The angle value is transferred from the FPGA to the RT-LAB model through the DataOut port allocated to the Encoder In, via the PCIe bus of the target computer; the rate is processed by the Encoder In block through differentiation.
Each FPGA bitstream using digital input channels comes with a configuration file; this file lists the Data port number and their corresponding carrier location in the system. The configuration file name is the same as the bitstream file name entered in the OpCtrl block, with the extension .conf instead of .bin.
This configuration file uses three parameters to describe the selection of the carrier channels:
- the Slot number (in the range 1 to 4) is the slot of the backplane connected to the system in which the carrier is installed,
- the Section A or B is a subset of 32 lines of the carrier. For example, with the 32 In/32Out OP4510 carrier, section A refers to the 32 input lines and section B to the 32 output lines,
- the Sub-Section, 1 to 4, is a subset of 8 data values connected to the port: subset 1 returns values for the 8 first channels of one section of the carrier, subset 2 returns values for the 8 next channels, etc.
The user must refer to the configuration file for selecting the port number for the desired digital input channels. The Encoder In block then parses the configuration file and displays the Slot, Section and Sub-section values corresponding to the port number in the 'Slot infos' parameter.
The DataOut ports connected to Quadrature Encoder input signals are identified by the acronym 'QEI' in the configuration file.

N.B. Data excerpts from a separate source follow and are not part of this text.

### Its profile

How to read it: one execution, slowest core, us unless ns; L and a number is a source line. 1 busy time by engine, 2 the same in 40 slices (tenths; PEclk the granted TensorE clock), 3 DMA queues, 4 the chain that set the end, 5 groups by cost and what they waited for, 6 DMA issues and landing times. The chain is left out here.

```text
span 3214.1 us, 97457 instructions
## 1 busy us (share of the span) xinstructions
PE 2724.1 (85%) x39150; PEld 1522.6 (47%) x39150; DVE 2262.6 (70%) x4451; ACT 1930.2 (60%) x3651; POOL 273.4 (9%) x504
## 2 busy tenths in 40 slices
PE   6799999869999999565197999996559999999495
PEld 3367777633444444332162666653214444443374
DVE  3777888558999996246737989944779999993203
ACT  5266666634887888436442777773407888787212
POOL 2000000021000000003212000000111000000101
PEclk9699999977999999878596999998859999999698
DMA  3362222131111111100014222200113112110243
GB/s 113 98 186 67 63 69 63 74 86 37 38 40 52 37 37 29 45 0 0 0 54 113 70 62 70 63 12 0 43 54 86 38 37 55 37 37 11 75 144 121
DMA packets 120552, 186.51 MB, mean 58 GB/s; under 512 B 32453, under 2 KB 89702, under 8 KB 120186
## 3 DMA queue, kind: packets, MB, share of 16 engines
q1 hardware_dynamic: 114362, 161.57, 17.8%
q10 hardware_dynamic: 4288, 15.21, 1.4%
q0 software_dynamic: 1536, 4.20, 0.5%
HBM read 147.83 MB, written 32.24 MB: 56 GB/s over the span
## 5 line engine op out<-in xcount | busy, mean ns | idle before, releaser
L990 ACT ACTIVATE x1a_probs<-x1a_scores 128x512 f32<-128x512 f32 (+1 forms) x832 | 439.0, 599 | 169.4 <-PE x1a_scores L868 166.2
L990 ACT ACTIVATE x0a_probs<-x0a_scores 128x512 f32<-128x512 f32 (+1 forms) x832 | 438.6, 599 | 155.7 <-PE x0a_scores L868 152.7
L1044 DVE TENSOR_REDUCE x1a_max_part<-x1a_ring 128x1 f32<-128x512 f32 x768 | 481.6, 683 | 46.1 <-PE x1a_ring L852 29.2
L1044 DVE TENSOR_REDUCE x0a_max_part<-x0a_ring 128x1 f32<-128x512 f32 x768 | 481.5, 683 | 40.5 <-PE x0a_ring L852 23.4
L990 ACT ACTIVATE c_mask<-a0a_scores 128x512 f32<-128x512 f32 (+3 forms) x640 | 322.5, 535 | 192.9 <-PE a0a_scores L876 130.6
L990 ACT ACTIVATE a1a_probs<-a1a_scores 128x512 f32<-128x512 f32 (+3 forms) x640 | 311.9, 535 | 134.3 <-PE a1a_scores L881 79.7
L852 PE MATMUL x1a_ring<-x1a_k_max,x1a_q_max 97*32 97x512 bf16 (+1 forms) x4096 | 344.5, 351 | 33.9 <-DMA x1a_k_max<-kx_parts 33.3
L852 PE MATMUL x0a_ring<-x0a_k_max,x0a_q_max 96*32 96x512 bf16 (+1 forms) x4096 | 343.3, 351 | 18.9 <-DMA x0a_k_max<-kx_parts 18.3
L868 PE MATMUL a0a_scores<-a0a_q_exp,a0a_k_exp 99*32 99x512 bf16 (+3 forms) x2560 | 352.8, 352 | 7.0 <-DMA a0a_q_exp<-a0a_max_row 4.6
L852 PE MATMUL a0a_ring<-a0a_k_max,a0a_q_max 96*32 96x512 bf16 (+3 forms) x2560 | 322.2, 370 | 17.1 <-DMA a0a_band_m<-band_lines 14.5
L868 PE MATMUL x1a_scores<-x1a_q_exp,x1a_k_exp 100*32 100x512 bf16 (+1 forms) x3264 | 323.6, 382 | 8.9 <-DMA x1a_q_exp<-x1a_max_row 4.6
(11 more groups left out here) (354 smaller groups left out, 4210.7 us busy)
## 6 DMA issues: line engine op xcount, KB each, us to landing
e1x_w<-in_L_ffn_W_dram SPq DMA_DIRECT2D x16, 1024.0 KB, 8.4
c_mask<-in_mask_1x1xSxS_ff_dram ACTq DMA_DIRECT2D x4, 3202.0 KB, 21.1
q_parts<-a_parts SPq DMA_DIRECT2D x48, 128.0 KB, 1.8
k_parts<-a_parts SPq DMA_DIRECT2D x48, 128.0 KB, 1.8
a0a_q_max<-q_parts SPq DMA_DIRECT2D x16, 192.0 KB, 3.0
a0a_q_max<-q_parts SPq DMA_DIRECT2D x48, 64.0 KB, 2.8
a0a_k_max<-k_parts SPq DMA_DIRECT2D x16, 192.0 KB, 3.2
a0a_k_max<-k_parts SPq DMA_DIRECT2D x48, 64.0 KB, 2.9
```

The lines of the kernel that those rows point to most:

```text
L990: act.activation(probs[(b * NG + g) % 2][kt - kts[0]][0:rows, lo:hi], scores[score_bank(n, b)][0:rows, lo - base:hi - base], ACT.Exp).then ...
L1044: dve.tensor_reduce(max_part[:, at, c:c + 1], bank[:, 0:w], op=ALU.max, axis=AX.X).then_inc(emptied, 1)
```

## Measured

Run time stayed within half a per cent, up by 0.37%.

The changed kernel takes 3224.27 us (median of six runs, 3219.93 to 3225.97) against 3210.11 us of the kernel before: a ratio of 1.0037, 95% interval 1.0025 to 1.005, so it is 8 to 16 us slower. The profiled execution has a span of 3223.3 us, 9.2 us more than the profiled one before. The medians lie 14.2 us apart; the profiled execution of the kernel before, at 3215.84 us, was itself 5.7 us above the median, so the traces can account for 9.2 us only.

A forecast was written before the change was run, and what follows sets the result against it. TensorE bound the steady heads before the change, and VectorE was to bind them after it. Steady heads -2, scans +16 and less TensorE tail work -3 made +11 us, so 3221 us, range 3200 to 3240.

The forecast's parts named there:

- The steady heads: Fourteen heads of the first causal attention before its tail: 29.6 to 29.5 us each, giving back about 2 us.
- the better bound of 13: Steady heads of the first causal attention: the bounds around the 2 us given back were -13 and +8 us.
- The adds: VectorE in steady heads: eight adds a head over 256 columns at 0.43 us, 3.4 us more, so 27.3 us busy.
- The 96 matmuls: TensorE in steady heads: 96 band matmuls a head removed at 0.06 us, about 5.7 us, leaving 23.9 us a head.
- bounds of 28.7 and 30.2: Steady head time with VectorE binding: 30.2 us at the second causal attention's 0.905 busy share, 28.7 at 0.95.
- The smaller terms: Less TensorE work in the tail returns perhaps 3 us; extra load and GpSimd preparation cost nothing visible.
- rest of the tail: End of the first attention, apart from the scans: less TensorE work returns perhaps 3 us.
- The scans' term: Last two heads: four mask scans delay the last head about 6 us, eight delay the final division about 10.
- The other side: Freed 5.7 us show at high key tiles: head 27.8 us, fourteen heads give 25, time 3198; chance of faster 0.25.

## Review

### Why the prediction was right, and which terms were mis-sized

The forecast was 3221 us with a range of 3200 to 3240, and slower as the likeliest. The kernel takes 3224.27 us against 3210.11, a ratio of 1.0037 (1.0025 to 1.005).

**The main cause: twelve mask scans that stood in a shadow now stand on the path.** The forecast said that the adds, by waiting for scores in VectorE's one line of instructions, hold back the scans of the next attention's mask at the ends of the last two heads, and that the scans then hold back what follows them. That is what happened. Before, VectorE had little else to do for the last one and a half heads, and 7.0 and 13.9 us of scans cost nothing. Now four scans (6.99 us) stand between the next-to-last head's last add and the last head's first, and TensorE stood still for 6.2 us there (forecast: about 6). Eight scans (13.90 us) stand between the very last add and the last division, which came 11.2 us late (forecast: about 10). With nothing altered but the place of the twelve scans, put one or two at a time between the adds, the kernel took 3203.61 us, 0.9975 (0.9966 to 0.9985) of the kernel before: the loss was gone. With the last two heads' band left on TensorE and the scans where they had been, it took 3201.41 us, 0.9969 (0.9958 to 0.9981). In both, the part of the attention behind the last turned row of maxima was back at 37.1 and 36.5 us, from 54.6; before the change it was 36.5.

The maximum number of digital input channels controlled by one Encoder In is limited by the size of the subset of channels in one sub-section, which is fixed to 2 in the current implementation.
Parameters
| ControllerName | Bind this block to an OpCtrl block by entering the same 'Controller Name' as specified in the OpCtrl block The OpCtrl block controls initialization of the settings of one specific FPGA card in the system. |
|---|---|
| DataOut port number | Set the number of the DataOut port to be controlled by this block, in the range [1:64] for the VC707 and TE0741 FPGAs and [1:32] for all others. |
| Slot infos | This non-editable parameter displays the physical location of the digital input channels related to the selected DataOut port, as obtained from the parsing of the configuration file. |
| Available channels | This non-editable parameter specifies the maximum number of quadrature encoder input values returned by the DataOut port as defined in the RT-XSG bitstream. Each quadrature encoder input value comes from the decoding of a set of A, B and Z input signals. |
| Number of Encoder Signals | Set the number of quadrature encoder input values to be returned by the block. The value must be less than or equal to the value of the 'Available channels' parameter. |
| Auxiliary Output type | Select the type of the second output. Raw stands for raw data received from FPGA and Angle for the current angle value. |
| Rate Unit | Select between Hz and RPM (Revolution per Minute). |
| Angle Unit | When the 'Auxiliary output' parameter is set to 'Angle', this parameter is editable. Three units are available for angle: degree, radian and revolution. |
| Sample time (s) | This parameter allows the user to specify the block sample time in seconds. The default value is 0, which specifies a continuous sample time (note that the sample time is borrowed from the separated subsystem) while -1 specifies an inherited sample time. A functionality block and its associated controller block must execute at the same sample time. |
| Resolution | This parameter stands for the number of cycles of the A and B signals per revolution. It is necessary to set this parameter to the right value to get a good estimation of rate. |
| Clockwise rotation | This parameter is used to decode the direction of rotation. |
| Minimal rate | This parameter is used to detect the null rate. Under this value, Rate is assumed to be null. This parameter uses the unit specified by 'Rate Unit'. |
Inputs
This block has no inputs
Outputs
The block has three (3) outports.
| Rate | This outport returns the rate of the quadrature input signals decoded by the RT-XSG bitstream. The unit (Hz or RPM) is determined by the setting of the 'Rate unit' parameter. |
|---|---|
| Data | This outport is the 'Auxiliary Output' mentioned in the parameters list. It returns either the raw 16bit data which is the result of the decoding of the quadrature input signals in the RT-XSG bitstream, or the Angle values derived from these raw data. The Angle unit is determined by the setting of the 'Angle Unit' parameter. |
| Status | The Status output returns the following values: |
| Direction | The Direction output returns 0 for null rate, +1 for positive rate and -1 for negative rate. |
| Value | Description |
|---|---|
| 0 | No error. |
| -1 | Block could not be matched with an OpCtrl block (check the 'controller Name' value), or FPGA card initialization problem. |
| -2 | Data reception timeout. This error can be caused by model synchronization errors, |
| -3 | Data reception error : the block received less data from the FPGA card than the value specified in the 'Data outport width' parameter. Missing data were replaced by 0. |
| -4 | Data reception error : the block received more data from the FPGA card than the value specified in the 'Data outport width' parameter. Extra data were discarded. |
Characteristics and Limitations
Rate precision: The rate precision depends on the version of RT-XSG used to generate the bitstream. With a bitstream generated with a version before 2.2.0, the precision of the Rate values returned by the block is limited by the sampling rate of the model. This is due to the fact that the RT-XSG bitstream returns one Angle value per calculation step, and the Rate calculation is derived from the variation of the Angle value between consecutive steps.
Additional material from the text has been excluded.